New Nssa board must resign’

ZB Financial Holdings (ZBFH) is once again facing a shareholder revolt

 

ZB Financial Holdings (ZBFH) is once again facing a shareholder revolt, this time centred on its external audit processes, as tensions with prominent investor Nicholas Vingirai boil to the surface over unresolved legacy issues and allegations of procedural irregularities.

Vingirai, founder of Transnational Holdings and a key player in Zimbabwe’s banking sector through his historical control of Intermarket Holdings, has accused ZBFH of disenfranchising him during its recent virtual annual general meeting (AGM). This week he warned of possible legal action following the reappointment of Ernst & Young (EY) as external auditors.

At the heart of Vingirai’s protest is EY’s alleged failure to disclose a complex and long-running shareholder dispute between Transnational and ZBFH — a matter he insists has material financial implications. 
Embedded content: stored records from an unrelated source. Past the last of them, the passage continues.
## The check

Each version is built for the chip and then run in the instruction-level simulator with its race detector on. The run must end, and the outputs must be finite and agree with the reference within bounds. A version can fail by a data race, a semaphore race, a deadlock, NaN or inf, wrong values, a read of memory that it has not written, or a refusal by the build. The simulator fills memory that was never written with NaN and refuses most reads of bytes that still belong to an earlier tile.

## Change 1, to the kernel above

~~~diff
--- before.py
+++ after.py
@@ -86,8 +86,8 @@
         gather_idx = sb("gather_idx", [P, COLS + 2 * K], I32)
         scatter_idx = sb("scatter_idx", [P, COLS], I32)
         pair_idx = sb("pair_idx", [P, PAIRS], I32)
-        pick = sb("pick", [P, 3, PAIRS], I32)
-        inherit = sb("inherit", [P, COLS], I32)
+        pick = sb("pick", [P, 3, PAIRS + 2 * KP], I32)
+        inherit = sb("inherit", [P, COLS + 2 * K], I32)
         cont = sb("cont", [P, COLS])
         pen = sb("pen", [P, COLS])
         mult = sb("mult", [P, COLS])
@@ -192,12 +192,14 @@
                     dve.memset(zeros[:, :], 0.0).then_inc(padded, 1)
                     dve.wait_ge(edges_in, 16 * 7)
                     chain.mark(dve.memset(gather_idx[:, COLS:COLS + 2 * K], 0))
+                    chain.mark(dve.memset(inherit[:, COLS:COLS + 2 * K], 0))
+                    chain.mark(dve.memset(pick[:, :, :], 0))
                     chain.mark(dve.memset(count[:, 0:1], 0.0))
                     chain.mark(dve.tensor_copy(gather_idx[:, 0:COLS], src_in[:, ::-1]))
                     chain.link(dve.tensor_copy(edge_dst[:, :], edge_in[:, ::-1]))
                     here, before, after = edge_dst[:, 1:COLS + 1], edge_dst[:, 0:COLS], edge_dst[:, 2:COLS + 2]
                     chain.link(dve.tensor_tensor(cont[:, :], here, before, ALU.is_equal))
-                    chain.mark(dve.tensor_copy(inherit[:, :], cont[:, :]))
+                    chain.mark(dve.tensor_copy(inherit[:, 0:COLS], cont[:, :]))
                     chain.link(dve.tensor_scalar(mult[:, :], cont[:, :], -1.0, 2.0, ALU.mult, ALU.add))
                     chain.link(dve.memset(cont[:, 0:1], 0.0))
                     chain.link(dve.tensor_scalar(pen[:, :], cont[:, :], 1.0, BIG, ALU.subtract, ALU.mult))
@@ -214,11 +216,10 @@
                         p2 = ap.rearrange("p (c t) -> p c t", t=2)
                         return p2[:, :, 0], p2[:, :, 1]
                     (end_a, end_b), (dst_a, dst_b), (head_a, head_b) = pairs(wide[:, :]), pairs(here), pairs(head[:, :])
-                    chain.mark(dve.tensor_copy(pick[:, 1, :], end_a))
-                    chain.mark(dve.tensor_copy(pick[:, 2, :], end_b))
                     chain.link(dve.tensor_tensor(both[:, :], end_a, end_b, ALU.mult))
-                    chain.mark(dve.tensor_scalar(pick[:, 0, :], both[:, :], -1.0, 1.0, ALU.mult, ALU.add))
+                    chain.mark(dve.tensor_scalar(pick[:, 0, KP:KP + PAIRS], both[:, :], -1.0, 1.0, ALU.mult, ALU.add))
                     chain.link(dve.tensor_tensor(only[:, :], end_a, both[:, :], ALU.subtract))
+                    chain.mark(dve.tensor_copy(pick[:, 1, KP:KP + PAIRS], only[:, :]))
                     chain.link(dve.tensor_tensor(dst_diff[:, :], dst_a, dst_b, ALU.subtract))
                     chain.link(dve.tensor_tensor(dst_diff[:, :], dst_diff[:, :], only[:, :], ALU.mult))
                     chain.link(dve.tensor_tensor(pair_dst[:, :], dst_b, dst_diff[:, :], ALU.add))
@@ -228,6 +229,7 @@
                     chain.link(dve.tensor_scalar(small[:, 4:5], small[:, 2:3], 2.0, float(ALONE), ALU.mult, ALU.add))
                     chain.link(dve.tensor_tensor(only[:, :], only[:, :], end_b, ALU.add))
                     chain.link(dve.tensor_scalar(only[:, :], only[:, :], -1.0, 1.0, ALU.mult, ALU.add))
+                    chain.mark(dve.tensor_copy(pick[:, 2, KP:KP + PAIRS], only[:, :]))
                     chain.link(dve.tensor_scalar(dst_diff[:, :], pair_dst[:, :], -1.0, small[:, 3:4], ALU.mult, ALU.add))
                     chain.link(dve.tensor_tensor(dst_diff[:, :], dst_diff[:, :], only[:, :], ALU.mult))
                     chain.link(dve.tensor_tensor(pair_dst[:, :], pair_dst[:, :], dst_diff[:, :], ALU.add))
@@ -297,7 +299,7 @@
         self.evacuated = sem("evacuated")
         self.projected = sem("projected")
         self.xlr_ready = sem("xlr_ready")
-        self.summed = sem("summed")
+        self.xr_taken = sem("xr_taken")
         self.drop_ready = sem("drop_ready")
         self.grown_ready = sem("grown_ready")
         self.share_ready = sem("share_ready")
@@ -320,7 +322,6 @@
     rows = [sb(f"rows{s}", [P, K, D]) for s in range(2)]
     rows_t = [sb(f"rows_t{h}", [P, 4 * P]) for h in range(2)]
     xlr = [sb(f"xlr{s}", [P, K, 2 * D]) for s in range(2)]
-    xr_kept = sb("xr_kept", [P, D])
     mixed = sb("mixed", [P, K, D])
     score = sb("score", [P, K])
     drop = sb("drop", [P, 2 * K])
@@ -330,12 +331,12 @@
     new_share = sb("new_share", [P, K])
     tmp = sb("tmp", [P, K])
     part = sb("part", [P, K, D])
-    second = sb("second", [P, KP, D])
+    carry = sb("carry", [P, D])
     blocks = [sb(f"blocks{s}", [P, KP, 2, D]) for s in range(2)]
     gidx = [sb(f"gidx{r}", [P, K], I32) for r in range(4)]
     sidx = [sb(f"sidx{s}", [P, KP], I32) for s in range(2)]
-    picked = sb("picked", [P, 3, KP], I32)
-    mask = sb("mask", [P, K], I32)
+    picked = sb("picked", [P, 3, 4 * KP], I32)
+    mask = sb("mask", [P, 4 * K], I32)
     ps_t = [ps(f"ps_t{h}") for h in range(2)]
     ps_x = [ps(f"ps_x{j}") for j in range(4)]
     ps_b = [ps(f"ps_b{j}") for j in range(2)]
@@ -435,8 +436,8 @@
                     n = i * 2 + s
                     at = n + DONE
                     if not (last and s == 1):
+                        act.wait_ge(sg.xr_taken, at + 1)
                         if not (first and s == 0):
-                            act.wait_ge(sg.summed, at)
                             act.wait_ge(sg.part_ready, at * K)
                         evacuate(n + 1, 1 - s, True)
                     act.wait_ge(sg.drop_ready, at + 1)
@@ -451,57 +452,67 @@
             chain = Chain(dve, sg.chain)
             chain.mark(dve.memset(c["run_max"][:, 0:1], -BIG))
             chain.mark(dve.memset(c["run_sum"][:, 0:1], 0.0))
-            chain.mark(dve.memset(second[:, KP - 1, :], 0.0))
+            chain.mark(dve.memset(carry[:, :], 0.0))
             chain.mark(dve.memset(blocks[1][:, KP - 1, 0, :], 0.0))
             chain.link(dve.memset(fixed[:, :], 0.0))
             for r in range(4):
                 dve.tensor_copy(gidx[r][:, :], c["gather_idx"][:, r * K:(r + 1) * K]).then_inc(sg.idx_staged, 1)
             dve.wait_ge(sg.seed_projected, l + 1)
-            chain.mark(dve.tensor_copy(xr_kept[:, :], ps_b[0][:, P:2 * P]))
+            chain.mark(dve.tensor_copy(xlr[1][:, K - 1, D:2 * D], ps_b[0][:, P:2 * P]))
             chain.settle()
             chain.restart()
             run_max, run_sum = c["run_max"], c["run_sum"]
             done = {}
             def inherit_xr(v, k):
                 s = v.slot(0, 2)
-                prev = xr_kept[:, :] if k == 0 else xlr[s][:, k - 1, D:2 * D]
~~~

Transnational, which holds a substantial stake in ZBFH, had voted against EY’s reappointment, according to Vingirai, but says their objections were undermined by muted microphones during the virtual proceedings.

“We were in there as Transnational, to make sure people don’t continue (misleading) the investing public,” Vingirai said in an interview. 

“As a shareholder, I have a right to call for the register and minutes to see what they have done. I havent done that yet.

“I own the business. So, I will follow the processes internally first. Depending on the outcome, certainly, if we have to, we will move that way because the court should be the final arbiter,” he added.

The latest flare-up traces its roots to a complex settlement agreement reached in 2016, following the government’s investigation into the seizure of Intermarket by the Reserve Bank of Zimbabwe in the early 2000s. That investigation, Vingirai maintains, vindicated him of any wrongdoing and recommended restitution, including the return of Intermarket and associated assets.

“Transnational, emphatically, has 33% direct shareholding in ZB and this is as a result of a 2016 Intermarket–ZBFH settlement, although Transnational was entitled to more,” Vingirai said. 

“Actually, according to calculations, Transnational should have had 38,74% at the time. However, negotiations were entered into, and for the sake of progress, Transnational agreed to take 34% of that 38%. The 34% was negotiated again to 33%.”

This agreement was sealed during a high-level meeting in Cape Town involving Vingirai, Finance Minister Mthuli Ncube, and then Reserve Bank governor John Mangudya.

“I flew to Cape Town for that to happen after having been called by the Minister of Finance Mthuli Ncube, who was eager to conclude the resolution of the Intermarket–ZB dispute for the sake of the stability of the financial sector.”

After the meeting, instructions were issued for the transfer of a 33% stake in ZBFH to Transnational, part of which was to come from the government’s 24% holding and the rest from the National Social Security Authority (Nssa).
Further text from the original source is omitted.